DGB fordert eine Reform des Rentenwesens – natürlich auf Kosten der anderen

DR. PATRICK PETERS

Es ist Wahlkampfzeit, also geht es – alle Jahre wieder – unter anderem um die Rente, vielleicht die deutsche Erfindung überhaupt. Mitten im Sommer hat sich auch (wenig überraschend, wohlgemerkt) der Deutsche Gewerkschaftsbund DGB zur Rentenfrage geäußert. In einem Interview mit der Düsseldorfer Tageszeitung „Rheinische Post“ hat Annelie Buntenbach, Vorstandsvorsitzende der Deutschen Rentenversicherung und Mitglied des geschäftsführenden DGB-Bundesvorstands, die Positionen ihrer Gewerkschaft herausgestellt.

Das liest sich alles erst einmal gar nicht so schlecht. Es geht um ein stabiles Renteneintrittsalter, eine Rente, die auch ehemalige Gering- und Mittelverdiener nicht am Existenzrande herumsumpfen lässt und um einen langfristigen strukturellen Wandel des Rentensystems. Wohl niemand würde sagen, dass eine dieser drei Vorstellungen gegen Verstand und Sitte verstieße. Jeder soll auskömmlich auch im Ruhestand – ausgehend von seinem früheren Gehaltsniveau – leben können, vielleicht nicht unbedingt bis ins hohe Alter arbeiten müssen, und dass das aktuelle Rentensystem einen gewissen Reformstau besitzt, ist auch nicht von der Hand zu weisen.

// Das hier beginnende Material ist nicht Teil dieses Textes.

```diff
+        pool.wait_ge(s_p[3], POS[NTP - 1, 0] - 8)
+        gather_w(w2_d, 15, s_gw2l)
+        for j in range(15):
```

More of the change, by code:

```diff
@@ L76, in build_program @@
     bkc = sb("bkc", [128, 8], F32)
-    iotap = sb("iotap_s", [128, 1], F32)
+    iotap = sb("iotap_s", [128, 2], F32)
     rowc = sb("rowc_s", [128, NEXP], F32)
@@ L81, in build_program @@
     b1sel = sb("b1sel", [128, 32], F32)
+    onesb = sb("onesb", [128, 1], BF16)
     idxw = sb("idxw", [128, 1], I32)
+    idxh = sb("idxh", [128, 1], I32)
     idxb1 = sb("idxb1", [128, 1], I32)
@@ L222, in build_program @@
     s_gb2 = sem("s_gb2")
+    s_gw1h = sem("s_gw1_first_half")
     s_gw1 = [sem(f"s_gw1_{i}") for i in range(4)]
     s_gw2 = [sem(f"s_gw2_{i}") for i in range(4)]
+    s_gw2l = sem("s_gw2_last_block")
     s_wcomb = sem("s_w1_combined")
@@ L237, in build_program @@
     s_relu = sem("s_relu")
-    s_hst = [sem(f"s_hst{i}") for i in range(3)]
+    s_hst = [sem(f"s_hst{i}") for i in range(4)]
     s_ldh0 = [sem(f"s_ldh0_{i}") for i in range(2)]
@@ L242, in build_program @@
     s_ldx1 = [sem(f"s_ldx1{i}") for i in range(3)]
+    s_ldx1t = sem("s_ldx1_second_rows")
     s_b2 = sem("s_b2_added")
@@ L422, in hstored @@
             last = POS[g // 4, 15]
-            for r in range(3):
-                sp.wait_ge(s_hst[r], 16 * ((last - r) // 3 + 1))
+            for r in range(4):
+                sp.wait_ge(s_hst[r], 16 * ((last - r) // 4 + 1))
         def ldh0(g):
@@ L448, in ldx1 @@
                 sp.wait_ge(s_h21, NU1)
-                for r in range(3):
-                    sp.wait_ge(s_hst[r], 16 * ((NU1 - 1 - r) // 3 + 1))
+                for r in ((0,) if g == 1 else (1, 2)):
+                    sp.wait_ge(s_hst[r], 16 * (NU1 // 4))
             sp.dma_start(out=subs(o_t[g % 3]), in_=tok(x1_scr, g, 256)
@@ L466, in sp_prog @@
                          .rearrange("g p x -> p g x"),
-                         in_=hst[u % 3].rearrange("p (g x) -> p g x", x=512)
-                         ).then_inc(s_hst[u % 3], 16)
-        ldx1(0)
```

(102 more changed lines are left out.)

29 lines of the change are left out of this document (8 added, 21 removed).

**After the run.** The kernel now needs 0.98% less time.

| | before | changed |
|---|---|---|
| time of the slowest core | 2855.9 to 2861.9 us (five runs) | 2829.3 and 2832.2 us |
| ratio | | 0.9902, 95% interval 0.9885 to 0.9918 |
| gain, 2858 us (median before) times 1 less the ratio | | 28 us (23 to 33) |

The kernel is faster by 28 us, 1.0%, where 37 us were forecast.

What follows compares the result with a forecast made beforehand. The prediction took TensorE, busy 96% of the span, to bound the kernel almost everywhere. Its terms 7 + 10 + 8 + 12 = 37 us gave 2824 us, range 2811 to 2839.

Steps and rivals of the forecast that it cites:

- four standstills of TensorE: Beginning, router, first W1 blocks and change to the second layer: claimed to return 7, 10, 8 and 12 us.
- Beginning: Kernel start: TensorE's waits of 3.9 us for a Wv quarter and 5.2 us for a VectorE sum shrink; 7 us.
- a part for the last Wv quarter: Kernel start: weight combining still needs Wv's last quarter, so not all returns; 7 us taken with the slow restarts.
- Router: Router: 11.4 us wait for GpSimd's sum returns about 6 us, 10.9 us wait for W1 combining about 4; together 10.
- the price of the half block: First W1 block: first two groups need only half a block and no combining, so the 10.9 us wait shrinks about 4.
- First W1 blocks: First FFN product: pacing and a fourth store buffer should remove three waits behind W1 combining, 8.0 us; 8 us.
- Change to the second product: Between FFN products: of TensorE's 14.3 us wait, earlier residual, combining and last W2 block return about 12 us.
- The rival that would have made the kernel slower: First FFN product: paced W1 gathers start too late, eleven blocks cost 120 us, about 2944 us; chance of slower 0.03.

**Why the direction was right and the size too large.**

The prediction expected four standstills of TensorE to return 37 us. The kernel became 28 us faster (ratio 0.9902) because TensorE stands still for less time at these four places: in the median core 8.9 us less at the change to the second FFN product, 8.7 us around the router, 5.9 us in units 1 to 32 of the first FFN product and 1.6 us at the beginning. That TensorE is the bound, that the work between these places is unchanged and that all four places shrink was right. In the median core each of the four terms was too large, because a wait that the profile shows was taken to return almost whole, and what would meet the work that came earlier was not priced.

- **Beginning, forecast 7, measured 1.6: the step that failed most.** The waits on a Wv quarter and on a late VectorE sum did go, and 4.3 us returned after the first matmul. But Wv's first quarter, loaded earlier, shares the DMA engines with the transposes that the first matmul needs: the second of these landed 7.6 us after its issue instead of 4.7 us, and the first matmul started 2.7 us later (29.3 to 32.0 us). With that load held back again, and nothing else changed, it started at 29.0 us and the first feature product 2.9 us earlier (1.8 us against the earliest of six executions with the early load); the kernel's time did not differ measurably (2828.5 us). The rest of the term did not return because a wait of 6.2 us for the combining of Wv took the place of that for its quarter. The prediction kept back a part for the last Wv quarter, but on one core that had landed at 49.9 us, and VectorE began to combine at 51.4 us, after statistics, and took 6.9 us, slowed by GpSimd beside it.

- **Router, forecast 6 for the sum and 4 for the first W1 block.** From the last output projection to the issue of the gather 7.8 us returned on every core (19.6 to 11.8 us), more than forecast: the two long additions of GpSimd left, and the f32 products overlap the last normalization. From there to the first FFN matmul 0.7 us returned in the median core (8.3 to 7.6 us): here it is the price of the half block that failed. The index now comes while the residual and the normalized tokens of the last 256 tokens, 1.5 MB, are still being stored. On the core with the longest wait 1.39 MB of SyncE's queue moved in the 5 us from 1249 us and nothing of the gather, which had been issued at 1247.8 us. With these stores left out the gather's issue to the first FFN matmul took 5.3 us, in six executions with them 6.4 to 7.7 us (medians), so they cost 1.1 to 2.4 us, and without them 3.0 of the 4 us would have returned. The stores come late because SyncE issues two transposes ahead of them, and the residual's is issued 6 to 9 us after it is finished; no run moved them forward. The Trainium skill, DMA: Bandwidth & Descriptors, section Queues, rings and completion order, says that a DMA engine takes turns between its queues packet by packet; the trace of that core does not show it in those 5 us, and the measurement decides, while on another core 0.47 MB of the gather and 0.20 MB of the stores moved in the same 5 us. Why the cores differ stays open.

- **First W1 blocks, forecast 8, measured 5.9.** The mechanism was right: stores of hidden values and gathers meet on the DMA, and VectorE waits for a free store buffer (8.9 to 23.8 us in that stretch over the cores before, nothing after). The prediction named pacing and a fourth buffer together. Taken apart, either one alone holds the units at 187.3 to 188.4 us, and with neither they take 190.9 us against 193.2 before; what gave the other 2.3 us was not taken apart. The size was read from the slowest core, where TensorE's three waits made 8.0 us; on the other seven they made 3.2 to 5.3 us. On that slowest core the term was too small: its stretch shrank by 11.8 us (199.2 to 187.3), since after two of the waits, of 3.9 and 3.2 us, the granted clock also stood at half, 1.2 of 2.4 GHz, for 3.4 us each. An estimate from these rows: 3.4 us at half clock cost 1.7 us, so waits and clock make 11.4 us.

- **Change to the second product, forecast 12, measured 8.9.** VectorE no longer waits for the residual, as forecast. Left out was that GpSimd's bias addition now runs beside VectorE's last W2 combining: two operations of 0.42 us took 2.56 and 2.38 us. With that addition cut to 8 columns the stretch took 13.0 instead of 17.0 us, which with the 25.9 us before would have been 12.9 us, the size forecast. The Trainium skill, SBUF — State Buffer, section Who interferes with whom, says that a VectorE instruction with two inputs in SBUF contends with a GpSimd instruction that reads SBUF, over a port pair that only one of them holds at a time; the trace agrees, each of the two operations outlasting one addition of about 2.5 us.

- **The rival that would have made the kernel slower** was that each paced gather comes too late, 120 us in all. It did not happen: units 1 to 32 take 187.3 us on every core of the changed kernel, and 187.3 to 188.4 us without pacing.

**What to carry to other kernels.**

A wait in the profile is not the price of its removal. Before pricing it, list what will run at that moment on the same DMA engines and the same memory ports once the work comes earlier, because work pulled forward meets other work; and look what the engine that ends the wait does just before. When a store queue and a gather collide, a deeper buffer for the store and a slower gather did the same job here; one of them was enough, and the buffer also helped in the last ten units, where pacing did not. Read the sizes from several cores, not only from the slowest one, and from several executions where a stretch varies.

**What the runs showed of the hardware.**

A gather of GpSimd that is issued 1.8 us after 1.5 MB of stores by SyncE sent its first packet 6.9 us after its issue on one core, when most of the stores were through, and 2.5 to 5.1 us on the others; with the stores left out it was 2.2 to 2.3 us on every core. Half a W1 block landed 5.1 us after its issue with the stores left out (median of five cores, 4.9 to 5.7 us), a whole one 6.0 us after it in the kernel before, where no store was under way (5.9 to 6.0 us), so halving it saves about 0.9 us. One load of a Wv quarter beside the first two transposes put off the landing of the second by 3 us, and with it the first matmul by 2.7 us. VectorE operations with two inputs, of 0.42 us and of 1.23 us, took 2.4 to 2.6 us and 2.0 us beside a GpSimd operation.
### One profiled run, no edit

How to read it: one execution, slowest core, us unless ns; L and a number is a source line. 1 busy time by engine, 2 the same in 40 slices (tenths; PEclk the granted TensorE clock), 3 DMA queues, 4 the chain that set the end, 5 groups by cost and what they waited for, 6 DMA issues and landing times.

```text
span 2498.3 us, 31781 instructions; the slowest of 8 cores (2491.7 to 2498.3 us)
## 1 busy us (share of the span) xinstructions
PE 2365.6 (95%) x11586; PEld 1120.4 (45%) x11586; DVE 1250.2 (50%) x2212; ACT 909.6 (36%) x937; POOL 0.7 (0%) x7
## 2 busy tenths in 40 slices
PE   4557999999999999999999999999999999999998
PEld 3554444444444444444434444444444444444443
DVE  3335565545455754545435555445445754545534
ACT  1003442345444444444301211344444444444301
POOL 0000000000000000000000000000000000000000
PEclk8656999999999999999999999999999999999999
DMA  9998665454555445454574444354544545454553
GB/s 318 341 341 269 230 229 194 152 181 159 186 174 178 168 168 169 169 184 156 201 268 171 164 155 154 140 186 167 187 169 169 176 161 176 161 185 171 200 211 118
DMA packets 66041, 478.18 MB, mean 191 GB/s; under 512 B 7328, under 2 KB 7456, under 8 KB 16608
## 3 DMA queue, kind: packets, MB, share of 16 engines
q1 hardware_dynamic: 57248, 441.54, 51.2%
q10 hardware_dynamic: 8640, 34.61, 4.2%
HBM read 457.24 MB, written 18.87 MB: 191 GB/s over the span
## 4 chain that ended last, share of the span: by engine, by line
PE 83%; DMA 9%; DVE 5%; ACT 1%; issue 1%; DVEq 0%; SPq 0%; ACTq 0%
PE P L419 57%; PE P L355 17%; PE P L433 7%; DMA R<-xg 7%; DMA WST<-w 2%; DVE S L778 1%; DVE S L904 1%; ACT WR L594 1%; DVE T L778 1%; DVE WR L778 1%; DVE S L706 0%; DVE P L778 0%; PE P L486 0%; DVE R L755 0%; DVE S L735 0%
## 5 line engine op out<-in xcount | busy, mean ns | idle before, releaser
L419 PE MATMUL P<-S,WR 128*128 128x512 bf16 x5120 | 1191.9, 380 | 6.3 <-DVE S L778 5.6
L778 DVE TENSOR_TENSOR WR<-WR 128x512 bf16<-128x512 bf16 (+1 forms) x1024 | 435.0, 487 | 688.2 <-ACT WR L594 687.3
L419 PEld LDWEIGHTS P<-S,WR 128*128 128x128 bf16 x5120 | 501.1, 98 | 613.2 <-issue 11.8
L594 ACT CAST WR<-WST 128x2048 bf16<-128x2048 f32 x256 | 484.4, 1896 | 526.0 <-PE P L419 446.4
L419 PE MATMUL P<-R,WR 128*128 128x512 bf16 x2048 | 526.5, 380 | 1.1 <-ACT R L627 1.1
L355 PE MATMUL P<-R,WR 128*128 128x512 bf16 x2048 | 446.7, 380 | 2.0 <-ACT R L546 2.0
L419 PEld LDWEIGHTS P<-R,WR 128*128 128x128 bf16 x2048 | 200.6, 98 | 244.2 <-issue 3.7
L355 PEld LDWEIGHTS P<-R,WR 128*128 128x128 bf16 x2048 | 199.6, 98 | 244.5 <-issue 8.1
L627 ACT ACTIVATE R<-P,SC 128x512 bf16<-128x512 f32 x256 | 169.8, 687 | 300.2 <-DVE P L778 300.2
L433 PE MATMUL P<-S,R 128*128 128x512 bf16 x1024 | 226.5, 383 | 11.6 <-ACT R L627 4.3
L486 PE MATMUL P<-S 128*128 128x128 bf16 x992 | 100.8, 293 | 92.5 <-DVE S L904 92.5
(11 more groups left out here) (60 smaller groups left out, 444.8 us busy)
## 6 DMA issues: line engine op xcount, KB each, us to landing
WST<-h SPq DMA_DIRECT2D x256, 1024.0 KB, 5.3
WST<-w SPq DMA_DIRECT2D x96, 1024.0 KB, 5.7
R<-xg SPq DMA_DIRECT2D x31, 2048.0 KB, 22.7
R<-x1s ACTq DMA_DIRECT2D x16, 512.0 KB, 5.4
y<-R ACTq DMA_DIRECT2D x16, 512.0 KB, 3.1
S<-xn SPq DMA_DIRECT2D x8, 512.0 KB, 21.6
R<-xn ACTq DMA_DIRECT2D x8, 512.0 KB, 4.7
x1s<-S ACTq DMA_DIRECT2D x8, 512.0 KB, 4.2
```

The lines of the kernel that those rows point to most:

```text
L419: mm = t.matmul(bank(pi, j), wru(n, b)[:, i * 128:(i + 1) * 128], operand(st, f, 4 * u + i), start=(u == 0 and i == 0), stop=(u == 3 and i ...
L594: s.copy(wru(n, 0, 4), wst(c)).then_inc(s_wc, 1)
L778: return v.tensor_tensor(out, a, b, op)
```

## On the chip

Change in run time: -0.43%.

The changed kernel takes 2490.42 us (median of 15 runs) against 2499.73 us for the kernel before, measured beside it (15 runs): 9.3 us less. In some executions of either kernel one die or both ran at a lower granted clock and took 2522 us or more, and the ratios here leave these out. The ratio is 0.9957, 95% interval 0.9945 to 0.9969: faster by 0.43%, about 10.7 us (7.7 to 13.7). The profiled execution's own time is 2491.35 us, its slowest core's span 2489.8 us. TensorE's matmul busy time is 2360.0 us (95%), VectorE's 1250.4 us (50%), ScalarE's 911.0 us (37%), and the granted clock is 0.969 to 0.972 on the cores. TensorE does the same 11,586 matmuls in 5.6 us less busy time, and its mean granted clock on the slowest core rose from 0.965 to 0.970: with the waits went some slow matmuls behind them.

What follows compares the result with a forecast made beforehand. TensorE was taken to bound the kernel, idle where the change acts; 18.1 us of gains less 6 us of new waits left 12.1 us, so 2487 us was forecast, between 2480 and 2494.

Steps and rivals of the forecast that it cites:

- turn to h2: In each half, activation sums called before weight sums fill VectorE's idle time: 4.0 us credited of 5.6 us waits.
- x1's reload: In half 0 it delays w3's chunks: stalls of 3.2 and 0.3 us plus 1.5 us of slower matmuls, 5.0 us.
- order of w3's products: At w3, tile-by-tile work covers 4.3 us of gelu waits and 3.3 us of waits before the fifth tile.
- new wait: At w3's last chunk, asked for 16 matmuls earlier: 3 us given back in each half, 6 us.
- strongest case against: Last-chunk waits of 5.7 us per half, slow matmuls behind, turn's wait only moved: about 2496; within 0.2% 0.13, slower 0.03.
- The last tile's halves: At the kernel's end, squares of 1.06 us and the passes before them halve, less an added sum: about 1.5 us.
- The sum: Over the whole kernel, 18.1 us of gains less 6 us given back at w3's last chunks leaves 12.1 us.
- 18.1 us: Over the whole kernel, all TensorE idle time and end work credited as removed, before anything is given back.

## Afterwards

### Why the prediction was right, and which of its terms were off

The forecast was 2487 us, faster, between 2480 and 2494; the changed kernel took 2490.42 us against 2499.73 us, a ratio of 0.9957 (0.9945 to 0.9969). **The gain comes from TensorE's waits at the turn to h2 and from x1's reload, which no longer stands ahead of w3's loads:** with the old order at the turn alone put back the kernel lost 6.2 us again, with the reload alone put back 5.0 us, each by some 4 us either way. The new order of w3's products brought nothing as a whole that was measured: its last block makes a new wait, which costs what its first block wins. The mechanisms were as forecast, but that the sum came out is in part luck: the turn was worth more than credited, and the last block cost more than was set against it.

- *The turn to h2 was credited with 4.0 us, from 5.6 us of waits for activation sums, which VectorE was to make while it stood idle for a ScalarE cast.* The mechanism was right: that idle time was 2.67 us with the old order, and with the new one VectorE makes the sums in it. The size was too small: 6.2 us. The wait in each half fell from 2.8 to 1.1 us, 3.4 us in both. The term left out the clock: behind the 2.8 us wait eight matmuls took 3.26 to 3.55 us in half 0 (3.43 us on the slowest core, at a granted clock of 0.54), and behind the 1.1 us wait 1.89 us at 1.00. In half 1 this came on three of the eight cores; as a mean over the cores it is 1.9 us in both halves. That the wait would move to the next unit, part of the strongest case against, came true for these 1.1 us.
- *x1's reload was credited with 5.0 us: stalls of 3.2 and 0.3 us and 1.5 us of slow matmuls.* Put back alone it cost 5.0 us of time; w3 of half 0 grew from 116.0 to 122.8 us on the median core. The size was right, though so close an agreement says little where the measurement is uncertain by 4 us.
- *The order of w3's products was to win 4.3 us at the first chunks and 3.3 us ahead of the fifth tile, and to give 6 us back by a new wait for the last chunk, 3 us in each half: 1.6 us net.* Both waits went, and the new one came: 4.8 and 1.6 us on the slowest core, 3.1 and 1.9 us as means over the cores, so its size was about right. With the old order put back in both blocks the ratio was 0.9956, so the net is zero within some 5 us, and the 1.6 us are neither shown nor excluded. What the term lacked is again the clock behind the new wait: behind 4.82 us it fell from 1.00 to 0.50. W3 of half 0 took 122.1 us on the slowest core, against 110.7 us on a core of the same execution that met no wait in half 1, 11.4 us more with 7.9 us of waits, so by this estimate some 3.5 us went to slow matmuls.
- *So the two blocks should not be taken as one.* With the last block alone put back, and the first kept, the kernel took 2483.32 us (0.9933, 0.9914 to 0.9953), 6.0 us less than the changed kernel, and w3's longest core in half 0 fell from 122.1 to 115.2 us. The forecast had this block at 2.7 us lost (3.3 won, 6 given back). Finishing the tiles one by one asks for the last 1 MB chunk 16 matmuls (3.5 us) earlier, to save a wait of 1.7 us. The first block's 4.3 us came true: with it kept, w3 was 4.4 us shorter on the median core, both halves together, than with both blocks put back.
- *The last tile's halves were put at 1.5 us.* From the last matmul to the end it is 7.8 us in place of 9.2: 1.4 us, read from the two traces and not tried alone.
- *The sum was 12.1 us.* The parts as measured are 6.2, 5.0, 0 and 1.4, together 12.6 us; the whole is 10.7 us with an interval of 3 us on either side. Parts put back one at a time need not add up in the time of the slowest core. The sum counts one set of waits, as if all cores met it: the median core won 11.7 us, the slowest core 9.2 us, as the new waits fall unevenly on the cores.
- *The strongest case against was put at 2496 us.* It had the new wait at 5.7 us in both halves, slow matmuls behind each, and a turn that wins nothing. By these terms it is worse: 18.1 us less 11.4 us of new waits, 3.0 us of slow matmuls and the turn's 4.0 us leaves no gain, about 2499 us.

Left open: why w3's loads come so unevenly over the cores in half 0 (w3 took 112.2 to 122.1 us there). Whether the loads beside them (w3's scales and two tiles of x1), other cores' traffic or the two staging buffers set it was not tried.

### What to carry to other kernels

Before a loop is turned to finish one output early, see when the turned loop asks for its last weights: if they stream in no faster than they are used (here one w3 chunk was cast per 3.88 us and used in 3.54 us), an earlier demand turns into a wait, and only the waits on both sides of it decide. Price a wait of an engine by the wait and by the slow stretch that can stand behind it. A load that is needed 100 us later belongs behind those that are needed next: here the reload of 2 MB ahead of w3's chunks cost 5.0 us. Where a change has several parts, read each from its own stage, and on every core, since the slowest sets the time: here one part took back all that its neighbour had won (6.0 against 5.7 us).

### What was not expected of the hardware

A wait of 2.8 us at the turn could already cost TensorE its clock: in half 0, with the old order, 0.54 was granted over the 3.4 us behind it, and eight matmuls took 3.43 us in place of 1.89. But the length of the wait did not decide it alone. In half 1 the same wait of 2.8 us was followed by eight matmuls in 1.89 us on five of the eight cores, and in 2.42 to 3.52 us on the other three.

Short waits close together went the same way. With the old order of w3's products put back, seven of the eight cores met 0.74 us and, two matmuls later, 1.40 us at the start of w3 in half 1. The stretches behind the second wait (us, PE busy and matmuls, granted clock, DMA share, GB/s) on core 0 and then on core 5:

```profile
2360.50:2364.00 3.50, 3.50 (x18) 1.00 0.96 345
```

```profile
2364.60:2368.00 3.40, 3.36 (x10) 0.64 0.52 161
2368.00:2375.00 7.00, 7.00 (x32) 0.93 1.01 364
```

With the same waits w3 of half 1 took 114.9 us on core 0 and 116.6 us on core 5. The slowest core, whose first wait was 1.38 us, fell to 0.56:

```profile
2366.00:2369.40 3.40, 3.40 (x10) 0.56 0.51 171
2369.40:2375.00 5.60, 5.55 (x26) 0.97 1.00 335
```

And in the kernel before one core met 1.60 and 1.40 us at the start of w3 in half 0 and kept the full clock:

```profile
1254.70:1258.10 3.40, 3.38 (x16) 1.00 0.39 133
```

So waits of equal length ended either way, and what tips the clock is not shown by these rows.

Aber die Krux an der Sache ist freilich nicht die Idee an sich, sondern die geplante Umsetzung. Annelie Buntenbach macht überhaupt keinen Hehl daraus, wie aus Sicht des DGB die Sache finanziert werden soll: „Die Kosten des demografischen Wandels kann man nicht wegreformieren. Das schafft weder die gesetzliche Rente noch der Kapitalmarkt. Wir stehen aber doch jetzt vor einer Situation, in der der Beitrag zur gesetzlichen Rente in jedem Fall steigt. Wir können natürlich sagen: Wir lassen alles, wie es ist. Das hieße dann aber, dass der Beitrag steigt und das Rentenniveau trotzdem immer weiter sinkt. In dem Falle würde ich als junger Mensch auch irgendwann sagen, da mache ich nicht mehr mit. Genau deshalb sagen wir, das System muss attraktiv bleiben, und das geht nur über Leistungsanhebung. […] Warum können die Arbeitgeber nicht einen ähnlichen Beitrag übernehmen und alles geht in die Stärkung der gesetzliche Rente? Zudem kann und muss man auch den Bundeszuschuss erhöhen. Und Dinge wie die Angleichung der Ost- und Westrenten und die Mütterrente dürfen nicht mehr über Beiträge finanziert werden, sondern mit Steuermitteln.“ Und es wird noch besser: „Wir müssen wieder stärker darüber nachdenken, wen wir in den Schutz der Sozialversicherungen einbeziehen. Was ist mit den Selbstständigen, die nicht anderweitig abgesichert sind? Die sollten unbedingt rein. Wir müssen auch darüber reden, wie Auftraggeber mit in die Verantwortung genommen werden, damit Soloselbstständige nicht alles alleine schultern müssen.“

Das muss man sich einmal auf der Zunge zergehen lassen. Das DGB-Vorstandsmitglied, das nun wirklich keine Finanzierungssorgen im Ruhestand plagen wird, fordert ganz offen, dass die Wirtschaft und die Versicherten schlicht erheblich zahlen sollen. Arbeitgeber sollen noch stärker als bislang beteiligt werden, der Steuerzahler an sich soll Kosten für Finanzierung wirklich sinnvoller Maßnahmen wie „Angleichung der Ost- und Westrenten und die Mütterrente“ übernehmen, und selbst Selbstständige (zu denen in Buntenbachs Vorstellungswelt sicherlich auch Freiberufler wie Rechtsanwälte, Ärzte, Architekten etc. gehören sollen) und deren Auftraggeber (aus der Wirtschaft? Privatleute? beide Gruppen?) sollen in die gesetzliche Rentenkasse einzahlen.

Das heißt konkret: Eine Anpassung des Rentensystems ist in jedem Falle mit erheblichen Belastungen für so gut wie alle Gruppen verbunden. Dass das als freudiges, faires Ereignis verkauft wird, ist klar. Aber man sollte es nicht vergessen, wenn man über diese Pläne nachdenkt. Denn es ist nicht so, als würden Wirtschaft und Steuerzahler in Deutschland zu wenig gefordert.